For the most part, the few public interactions have been pages torn from the campaigns’ national playbooks, focusing on the war in Iraq and immigration reform, an issue that has an obvious effect on California. And though the candidates have not spelled out California-specific agendas, some shaped their messages for the state.
McCain said Wednesday that he was “guardedly optimistic, and I emphasize guardedly” that Congress would pass a revised immigration bill before the July 4 recess. “As a Western senator, I understand Western issues, and I believe I am qualified to address those issues,” McCain said.
Other candidates also touched on the immigration bill. Giuliani praised its collapse. Obama voiced hope that President Bush could wrestle several Republican senators into voting for a revised measure.
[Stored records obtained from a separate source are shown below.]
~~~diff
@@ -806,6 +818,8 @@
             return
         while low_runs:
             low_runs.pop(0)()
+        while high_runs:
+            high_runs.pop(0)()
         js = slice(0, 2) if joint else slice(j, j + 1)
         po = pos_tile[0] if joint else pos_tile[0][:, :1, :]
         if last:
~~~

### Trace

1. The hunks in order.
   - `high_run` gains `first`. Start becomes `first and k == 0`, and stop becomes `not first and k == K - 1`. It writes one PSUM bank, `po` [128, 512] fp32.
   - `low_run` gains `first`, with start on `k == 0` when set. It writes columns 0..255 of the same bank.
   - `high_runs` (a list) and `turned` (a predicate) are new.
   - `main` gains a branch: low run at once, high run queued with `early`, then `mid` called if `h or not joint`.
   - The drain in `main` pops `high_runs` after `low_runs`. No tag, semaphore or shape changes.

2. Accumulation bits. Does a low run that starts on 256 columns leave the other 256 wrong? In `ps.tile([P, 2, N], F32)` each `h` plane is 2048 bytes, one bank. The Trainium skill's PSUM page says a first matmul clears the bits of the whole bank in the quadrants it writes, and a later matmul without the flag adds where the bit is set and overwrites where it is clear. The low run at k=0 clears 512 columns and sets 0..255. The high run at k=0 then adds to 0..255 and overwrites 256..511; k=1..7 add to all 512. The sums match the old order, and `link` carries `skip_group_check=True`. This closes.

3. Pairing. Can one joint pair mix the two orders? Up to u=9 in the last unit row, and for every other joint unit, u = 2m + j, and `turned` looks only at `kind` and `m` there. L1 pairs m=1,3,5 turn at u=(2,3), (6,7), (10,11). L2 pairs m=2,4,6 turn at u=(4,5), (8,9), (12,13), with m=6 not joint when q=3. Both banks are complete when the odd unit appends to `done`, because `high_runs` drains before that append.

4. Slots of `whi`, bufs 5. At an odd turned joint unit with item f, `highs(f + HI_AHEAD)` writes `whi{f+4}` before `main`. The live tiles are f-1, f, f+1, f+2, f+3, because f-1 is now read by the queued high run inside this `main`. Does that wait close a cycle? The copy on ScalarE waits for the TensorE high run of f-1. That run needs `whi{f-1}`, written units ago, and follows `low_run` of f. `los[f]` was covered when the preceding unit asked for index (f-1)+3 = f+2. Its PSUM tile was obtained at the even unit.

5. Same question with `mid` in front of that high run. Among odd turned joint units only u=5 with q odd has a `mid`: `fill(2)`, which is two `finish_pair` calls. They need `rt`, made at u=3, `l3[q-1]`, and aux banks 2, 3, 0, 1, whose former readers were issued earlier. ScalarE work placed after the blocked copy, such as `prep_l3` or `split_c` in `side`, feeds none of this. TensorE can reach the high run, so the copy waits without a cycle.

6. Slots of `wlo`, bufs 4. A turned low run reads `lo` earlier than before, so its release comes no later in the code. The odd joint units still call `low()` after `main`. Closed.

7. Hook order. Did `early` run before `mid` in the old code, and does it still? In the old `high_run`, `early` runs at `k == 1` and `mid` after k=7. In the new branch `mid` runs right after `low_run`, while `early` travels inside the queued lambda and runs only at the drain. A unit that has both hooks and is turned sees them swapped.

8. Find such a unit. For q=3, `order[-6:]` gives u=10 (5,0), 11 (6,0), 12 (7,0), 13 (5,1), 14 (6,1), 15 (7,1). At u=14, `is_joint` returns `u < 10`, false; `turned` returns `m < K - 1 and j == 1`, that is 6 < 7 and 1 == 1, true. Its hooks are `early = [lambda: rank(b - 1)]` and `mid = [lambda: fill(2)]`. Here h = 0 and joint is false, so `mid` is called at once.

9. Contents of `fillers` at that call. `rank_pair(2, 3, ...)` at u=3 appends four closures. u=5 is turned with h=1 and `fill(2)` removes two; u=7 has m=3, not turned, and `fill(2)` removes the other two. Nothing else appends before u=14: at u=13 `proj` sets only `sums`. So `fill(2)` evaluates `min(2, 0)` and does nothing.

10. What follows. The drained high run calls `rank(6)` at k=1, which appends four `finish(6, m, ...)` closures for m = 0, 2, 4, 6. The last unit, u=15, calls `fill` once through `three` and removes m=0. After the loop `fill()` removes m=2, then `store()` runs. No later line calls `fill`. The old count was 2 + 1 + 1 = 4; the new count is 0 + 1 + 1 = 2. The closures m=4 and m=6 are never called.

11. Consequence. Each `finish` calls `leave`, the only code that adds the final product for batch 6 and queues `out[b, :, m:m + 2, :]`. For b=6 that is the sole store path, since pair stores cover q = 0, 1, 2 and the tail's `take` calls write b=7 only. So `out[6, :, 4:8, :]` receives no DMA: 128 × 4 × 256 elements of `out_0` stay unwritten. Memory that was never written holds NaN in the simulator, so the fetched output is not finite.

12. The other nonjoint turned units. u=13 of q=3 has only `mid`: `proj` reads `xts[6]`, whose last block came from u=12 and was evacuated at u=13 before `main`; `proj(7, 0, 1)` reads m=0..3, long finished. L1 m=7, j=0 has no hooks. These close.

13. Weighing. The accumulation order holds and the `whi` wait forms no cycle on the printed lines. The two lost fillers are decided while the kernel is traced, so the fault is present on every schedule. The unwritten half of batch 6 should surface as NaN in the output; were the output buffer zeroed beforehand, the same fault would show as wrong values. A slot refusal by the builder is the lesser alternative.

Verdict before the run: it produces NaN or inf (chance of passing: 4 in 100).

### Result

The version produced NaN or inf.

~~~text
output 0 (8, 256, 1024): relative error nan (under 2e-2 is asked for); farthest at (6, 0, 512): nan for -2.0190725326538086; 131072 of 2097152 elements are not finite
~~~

Obama and Richardson both tailored part of their message to California. At his news conference urging national low-carbon fuel standards, Obama noted that his proposal is based on a California plan, for which he credited Republican Gov. Arnold Schwarzenegger. Richardson used a news conference Monday to call for increased light rail and energy-efficient vehicles to ease Los Angeles’ chronic traffic congestion, saying more was needed than simply widening freeways.
Tony Quinn, co-editor of the California Target Book, a nonpartisan elections analysis, said he has come to believe that California will be something of an insurance state for the front-runners.
“Both Clinton and Giuliani face their greatest peril in being ambushed in these small states” such as Iowa and New Hampshire, Quinn said. “So they, and others, have an incentive to try to elevate the role of the larger states.”
They will eventually be drawn here for close encounters with voters, he said.
“We will see them,” Quinn said. “Just be patient.”